▶ [WHAT YOU SHOULD DO] Please count every line of the following material that holds "releaser" and give the total alone.

▶ [THE RECORDS]
━━━━━━
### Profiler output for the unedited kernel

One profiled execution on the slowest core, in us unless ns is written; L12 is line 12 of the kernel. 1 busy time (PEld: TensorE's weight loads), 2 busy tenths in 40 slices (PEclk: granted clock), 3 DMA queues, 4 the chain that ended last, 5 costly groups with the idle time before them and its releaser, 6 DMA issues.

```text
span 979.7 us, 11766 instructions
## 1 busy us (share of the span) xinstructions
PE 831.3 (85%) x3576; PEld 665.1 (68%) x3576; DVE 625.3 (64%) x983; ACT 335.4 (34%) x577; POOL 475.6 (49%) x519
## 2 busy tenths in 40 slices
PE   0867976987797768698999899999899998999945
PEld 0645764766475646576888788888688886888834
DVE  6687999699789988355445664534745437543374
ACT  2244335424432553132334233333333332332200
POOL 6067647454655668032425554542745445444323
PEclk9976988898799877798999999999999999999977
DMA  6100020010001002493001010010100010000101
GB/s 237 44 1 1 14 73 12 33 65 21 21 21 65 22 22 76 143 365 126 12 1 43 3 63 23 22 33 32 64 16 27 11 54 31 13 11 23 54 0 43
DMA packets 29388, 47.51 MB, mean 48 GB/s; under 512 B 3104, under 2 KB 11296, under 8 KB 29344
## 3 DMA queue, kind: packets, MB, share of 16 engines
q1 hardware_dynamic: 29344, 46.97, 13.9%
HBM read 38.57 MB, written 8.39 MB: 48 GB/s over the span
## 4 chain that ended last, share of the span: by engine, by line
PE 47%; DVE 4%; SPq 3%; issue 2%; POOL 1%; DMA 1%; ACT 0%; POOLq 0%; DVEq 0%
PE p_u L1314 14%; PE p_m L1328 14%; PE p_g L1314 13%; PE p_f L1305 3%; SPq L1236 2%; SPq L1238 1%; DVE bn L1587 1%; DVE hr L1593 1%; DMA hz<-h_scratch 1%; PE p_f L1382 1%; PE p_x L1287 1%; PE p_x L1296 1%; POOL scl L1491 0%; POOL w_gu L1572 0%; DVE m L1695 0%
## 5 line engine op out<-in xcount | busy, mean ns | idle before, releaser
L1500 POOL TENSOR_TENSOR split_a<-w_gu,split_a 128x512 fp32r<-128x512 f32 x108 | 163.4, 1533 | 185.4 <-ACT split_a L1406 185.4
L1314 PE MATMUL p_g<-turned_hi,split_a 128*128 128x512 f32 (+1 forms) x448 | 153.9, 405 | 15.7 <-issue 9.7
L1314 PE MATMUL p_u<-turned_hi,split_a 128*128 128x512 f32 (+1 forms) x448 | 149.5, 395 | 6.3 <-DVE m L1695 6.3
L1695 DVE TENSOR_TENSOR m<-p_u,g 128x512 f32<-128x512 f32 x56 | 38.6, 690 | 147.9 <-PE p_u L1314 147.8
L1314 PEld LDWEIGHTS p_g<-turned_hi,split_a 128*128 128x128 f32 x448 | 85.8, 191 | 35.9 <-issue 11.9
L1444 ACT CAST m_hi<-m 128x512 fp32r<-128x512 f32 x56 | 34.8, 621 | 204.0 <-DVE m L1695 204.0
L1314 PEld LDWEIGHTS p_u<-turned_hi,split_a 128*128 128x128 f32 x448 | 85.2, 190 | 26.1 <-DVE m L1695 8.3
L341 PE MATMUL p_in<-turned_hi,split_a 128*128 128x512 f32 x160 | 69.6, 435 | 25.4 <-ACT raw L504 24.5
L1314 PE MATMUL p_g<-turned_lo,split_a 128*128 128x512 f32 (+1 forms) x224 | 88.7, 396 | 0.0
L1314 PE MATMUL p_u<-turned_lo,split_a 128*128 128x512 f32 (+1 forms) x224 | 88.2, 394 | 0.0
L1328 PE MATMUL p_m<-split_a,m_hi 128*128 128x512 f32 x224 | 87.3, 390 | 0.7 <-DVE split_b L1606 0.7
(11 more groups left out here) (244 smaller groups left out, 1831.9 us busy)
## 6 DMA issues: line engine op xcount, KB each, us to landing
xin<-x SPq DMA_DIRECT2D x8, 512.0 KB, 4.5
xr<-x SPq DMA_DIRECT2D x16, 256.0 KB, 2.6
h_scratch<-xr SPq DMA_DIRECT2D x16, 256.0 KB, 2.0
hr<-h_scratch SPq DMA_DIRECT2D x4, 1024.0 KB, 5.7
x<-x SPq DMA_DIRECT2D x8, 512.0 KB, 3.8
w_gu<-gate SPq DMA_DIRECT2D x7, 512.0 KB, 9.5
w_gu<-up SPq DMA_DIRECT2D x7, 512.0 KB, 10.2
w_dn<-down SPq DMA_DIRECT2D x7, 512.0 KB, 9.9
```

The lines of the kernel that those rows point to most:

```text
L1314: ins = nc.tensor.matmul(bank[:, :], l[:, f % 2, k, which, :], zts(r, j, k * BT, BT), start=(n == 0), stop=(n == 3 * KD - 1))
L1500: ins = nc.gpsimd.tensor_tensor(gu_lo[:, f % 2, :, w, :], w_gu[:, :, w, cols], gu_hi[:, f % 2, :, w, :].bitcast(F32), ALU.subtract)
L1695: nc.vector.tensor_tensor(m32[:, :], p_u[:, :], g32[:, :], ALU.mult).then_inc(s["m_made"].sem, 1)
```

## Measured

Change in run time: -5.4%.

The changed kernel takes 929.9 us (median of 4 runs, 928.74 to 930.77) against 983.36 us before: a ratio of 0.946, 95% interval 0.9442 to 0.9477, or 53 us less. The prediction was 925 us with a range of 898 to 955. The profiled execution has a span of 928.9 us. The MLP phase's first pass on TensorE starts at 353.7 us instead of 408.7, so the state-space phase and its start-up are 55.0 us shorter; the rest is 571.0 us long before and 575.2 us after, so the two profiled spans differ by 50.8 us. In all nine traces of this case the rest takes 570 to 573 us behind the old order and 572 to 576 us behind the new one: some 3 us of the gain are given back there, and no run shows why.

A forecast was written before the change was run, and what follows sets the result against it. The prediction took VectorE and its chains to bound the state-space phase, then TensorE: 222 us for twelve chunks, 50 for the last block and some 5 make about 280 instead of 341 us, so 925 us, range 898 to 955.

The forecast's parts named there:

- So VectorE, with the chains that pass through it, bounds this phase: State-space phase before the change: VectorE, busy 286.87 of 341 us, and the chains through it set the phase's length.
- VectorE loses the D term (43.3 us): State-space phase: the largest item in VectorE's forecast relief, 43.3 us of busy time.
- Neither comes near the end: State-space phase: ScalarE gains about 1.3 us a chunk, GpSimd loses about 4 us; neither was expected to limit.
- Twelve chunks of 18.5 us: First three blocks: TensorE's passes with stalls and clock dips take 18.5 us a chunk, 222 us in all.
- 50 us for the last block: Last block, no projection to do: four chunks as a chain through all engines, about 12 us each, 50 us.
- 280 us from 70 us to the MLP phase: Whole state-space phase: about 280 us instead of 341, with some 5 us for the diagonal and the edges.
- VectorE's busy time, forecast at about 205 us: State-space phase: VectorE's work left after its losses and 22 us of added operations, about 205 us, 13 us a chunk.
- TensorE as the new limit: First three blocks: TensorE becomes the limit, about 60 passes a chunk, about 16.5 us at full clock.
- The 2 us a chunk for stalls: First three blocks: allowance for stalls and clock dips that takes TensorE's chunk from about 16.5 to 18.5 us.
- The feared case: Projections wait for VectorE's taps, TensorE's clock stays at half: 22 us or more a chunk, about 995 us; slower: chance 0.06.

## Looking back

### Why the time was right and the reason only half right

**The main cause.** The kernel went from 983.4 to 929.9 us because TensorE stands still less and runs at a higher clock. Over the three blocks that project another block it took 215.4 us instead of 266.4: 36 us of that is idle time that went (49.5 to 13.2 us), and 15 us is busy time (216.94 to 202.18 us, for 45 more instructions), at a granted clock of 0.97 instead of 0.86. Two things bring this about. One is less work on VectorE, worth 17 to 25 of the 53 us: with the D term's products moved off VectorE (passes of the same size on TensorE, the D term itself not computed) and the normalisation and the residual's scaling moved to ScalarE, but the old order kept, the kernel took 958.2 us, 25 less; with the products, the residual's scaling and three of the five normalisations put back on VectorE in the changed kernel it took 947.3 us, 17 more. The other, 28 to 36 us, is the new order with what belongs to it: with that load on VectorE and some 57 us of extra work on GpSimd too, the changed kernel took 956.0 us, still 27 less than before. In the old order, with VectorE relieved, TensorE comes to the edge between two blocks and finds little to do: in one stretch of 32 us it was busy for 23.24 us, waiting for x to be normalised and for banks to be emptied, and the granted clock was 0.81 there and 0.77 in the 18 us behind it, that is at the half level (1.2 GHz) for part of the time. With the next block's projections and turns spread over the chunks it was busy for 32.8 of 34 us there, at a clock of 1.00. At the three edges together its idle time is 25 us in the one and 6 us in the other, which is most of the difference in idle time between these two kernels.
━━━━━━
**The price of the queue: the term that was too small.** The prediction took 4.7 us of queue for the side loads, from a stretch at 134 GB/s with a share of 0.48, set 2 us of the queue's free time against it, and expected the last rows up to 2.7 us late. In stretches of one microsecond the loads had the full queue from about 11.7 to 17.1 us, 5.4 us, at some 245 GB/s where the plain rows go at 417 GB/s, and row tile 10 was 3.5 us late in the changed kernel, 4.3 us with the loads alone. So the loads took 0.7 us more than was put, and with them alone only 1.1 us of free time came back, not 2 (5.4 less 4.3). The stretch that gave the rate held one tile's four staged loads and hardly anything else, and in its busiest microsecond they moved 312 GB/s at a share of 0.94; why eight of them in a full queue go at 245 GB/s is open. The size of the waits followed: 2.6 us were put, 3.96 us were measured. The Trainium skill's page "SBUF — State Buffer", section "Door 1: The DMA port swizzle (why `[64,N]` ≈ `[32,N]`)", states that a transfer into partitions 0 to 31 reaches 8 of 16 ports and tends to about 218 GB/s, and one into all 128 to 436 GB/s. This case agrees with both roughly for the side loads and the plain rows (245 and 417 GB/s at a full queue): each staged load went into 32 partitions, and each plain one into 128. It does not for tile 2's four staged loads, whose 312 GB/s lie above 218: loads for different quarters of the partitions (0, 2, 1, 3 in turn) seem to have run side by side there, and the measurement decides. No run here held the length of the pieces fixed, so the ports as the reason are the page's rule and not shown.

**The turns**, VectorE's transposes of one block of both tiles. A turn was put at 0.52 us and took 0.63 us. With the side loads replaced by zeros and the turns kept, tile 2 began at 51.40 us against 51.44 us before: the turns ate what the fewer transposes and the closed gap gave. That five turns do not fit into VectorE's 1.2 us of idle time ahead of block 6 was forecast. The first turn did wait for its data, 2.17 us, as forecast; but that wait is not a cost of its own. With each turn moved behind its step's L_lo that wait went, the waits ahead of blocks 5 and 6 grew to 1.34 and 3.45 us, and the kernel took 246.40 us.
━━━━━━
▶ [FINAL ANSWER] 2